Task item:
Copy each line of the data below with the word "Fori".

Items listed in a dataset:
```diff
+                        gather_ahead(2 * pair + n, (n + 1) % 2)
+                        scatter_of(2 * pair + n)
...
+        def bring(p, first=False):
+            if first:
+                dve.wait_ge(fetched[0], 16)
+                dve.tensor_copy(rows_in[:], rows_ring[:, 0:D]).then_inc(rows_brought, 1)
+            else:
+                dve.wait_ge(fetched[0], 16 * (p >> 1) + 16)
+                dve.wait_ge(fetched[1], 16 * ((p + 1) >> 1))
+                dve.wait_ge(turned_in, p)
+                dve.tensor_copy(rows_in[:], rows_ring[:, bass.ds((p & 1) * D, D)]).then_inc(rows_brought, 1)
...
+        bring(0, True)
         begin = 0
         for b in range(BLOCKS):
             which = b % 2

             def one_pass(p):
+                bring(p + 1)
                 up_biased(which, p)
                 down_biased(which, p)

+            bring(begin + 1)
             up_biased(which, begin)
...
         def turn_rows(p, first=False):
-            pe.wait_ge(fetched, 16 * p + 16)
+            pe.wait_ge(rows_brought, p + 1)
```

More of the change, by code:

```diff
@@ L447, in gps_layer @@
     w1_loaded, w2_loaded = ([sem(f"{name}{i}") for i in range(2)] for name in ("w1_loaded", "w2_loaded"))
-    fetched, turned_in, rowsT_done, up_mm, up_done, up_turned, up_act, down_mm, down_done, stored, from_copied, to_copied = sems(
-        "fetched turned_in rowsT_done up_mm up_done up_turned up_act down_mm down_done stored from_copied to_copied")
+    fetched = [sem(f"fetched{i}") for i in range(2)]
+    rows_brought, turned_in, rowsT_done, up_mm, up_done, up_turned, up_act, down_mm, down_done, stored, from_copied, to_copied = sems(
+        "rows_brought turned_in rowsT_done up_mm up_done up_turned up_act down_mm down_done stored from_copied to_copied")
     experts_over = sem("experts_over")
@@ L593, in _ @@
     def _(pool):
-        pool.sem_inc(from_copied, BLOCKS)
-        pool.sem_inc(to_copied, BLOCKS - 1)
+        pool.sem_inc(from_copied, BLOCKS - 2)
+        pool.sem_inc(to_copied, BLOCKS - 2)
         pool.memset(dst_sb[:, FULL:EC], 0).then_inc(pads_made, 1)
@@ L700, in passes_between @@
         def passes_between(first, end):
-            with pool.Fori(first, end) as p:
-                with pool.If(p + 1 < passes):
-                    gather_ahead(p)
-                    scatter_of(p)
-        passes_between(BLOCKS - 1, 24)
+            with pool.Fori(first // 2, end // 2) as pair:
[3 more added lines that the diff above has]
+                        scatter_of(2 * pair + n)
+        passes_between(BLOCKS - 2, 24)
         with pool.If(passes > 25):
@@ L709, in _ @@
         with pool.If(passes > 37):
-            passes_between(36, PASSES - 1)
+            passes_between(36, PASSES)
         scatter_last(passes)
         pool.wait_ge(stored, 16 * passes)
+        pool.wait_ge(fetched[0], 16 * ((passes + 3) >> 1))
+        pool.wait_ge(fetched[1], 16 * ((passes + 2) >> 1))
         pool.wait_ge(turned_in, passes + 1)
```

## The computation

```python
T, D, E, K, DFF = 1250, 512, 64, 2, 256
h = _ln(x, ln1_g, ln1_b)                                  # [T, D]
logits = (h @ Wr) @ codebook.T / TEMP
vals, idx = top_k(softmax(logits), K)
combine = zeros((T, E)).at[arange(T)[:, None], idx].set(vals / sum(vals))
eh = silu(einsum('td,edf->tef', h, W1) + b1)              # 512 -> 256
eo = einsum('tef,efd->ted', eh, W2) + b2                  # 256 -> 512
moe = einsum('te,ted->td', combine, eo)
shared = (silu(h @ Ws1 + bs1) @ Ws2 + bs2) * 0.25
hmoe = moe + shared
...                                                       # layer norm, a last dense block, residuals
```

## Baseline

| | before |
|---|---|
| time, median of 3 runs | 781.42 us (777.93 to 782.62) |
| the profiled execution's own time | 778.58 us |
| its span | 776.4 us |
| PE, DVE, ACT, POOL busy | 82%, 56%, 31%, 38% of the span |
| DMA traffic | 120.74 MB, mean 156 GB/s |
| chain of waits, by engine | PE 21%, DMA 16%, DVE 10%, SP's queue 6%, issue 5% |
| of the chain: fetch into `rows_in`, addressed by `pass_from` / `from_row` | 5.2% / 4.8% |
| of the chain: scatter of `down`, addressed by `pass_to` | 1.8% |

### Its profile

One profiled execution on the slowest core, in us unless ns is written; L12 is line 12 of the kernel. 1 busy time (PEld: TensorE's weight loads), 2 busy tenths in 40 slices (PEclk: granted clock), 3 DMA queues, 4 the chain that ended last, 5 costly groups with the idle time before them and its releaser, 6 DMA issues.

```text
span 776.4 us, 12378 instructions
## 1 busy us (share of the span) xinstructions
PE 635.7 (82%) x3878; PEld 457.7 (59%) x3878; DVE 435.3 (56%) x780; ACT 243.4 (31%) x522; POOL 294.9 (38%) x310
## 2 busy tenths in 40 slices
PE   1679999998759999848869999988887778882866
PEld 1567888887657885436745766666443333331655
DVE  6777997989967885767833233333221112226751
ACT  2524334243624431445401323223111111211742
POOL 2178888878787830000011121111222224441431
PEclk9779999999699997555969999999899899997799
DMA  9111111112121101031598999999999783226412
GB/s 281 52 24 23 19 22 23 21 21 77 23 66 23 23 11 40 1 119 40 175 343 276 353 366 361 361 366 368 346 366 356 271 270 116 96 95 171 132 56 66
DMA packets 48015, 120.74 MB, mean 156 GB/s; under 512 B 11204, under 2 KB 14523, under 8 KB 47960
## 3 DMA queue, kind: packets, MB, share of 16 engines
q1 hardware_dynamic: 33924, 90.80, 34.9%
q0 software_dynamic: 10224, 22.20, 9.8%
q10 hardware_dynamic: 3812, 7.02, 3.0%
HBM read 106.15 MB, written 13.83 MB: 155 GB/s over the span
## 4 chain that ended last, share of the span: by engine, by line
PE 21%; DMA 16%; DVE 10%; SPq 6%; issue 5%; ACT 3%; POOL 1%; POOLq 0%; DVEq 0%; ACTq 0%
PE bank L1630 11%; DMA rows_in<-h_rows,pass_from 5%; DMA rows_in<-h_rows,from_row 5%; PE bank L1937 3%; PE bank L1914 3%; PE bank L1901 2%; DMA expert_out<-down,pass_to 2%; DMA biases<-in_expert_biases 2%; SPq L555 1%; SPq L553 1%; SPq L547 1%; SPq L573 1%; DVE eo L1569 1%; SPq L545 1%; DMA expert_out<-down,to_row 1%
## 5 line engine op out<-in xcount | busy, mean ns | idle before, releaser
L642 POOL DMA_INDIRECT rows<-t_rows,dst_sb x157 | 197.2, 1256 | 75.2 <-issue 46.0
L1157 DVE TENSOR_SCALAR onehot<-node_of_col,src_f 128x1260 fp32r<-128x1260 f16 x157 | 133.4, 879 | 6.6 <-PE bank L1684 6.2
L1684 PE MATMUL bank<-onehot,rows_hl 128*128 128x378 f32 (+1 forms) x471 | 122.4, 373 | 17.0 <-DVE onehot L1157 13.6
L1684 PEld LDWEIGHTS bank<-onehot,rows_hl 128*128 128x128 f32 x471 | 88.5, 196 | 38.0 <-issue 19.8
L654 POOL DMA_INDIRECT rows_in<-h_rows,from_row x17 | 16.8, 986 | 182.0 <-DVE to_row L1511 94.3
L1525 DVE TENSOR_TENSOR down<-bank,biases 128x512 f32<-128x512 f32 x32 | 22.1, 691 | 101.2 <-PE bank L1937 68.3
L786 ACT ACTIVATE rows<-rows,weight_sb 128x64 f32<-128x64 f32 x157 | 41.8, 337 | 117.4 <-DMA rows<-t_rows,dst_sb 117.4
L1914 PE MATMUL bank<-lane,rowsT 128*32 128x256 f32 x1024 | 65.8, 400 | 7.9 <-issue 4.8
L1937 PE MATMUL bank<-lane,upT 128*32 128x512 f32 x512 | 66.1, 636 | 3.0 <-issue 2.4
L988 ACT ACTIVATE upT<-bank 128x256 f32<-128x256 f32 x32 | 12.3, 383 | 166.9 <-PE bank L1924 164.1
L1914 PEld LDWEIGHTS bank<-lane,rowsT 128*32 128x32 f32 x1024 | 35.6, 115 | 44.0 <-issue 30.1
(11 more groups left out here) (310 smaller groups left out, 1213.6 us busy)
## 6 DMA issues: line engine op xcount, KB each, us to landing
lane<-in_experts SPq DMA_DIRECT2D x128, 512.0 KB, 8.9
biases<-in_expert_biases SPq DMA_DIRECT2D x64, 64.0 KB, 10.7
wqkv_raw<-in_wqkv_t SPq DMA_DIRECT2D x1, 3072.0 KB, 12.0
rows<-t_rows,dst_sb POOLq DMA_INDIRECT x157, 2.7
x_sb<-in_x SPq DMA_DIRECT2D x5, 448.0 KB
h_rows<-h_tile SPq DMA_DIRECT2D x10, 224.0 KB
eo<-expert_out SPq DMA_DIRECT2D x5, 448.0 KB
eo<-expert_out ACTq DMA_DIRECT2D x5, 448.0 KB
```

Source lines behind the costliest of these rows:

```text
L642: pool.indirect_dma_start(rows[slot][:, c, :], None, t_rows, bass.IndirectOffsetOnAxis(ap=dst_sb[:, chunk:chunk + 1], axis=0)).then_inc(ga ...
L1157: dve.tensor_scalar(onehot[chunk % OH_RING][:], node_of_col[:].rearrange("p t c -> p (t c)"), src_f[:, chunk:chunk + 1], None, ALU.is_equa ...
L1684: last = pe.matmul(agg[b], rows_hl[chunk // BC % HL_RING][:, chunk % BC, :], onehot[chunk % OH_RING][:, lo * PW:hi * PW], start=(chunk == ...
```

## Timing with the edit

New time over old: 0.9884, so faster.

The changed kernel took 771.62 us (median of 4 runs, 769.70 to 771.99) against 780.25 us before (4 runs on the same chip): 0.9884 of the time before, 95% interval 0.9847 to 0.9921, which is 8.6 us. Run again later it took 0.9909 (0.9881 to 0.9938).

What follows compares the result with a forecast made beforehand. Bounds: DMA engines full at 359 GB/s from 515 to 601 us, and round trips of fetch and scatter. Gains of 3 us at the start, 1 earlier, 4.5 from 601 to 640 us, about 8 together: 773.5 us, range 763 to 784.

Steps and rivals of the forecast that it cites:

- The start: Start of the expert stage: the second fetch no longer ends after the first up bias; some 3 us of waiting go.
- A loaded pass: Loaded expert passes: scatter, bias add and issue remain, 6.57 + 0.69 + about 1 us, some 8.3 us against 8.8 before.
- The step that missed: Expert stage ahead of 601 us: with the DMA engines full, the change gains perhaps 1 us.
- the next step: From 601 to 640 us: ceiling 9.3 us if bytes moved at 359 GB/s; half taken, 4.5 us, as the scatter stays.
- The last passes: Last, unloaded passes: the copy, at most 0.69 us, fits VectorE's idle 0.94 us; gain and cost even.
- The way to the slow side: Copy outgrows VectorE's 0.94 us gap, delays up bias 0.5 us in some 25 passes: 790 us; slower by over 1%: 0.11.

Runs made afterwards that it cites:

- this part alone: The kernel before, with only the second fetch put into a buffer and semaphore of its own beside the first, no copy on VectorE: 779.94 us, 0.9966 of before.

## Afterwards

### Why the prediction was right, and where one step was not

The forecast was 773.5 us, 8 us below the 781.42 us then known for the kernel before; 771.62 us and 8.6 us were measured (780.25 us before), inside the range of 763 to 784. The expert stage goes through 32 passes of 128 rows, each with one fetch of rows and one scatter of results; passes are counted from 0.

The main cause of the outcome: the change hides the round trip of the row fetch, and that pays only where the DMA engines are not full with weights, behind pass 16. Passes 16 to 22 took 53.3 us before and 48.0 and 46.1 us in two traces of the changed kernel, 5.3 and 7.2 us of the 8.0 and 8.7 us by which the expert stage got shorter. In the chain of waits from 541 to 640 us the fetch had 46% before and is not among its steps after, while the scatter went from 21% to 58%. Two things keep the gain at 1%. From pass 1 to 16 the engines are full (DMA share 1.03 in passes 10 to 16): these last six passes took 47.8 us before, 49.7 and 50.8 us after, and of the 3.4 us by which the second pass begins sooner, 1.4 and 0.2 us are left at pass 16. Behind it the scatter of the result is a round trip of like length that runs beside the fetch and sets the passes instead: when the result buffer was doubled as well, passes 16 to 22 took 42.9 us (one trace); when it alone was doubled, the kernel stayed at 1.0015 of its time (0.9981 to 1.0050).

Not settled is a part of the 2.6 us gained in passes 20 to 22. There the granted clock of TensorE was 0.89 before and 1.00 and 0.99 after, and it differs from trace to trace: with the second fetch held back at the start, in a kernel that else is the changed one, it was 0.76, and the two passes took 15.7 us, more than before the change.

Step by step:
==
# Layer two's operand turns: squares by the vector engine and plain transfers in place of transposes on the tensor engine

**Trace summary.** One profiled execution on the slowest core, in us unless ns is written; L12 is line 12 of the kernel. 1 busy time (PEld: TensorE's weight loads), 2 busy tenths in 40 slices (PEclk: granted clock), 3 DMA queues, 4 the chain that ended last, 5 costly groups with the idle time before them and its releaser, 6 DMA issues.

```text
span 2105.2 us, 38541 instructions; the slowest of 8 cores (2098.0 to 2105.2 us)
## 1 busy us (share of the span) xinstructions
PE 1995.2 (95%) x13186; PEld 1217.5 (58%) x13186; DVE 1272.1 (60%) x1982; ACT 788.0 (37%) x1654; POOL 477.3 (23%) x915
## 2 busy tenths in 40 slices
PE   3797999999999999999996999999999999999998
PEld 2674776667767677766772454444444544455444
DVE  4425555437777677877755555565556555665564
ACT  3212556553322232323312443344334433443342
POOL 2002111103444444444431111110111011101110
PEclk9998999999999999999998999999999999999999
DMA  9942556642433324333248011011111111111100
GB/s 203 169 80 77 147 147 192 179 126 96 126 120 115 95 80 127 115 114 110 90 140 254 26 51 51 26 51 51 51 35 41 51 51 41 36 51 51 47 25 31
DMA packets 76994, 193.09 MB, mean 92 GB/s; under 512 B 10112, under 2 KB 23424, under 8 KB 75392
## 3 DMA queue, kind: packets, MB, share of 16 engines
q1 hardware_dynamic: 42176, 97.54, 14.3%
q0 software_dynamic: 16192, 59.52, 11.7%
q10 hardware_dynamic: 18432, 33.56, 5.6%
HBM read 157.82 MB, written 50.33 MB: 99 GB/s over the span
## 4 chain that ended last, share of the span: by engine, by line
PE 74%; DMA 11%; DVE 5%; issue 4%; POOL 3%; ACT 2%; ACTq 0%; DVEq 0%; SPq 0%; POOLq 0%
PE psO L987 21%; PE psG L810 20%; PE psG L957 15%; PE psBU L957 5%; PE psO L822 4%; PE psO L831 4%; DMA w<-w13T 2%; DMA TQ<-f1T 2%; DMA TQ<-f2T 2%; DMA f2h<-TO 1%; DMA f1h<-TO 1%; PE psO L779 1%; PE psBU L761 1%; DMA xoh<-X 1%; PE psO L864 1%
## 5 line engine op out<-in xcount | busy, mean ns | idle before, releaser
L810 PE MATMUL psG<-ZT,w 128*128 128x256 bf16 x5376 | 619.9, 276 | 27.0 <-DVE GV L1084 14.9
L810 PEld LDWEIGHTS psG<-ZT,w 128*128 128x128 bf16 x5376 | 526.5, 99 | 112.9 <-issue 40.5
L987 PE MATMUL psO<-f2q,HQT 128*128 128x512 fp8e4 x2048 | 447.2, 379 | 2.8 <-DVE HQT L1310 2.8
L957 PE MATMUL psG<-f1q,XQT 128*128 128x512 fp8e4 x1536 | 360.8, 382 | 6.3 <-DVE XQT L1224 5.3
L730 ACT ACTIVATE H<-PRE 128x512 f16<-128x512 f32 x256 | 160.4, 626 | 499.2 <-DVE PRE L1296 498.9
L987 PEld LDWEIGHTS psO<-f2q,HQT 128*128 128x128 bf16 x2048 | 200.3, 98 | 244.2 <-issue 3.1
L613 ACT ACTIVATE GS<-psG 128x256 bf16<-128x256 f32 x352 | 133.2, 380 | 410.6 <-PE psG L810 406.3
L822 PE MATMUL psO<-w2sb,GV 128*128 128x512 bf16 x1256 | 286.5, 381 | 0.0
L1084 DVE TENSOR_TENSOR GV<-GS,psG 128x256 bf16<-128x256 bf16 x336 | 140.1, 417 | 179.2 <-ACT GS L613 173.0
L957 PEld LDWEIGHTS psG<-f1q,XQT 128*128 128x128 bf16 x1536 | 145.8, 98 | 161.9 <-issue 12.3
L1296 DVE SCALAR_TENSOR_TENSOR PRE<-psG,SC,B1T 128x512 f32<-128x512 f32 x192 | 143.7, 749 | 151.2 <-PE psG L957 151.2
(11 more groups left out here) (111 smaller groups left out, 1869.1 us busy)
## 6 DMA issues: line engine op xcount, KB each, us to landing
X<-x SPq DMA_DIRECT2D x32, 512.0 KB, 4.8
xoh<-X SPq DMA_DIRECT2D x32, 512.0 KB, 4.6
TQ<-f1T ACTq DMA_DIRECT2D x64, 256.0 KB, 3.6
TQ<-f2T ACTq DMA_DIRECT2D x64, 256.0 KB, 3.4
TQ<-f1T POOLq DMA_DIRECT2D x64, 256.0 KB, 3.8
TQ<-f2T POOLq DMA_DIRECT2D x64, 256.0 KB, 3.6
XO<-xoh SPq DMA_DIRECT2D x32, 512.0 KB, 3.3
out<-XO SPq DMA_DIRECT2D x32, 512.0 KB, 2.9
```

Response for this exercise:
-            with pool.Fori(first, end) as p:
+            with pool.Fori(first // 2, end // 2) as pair:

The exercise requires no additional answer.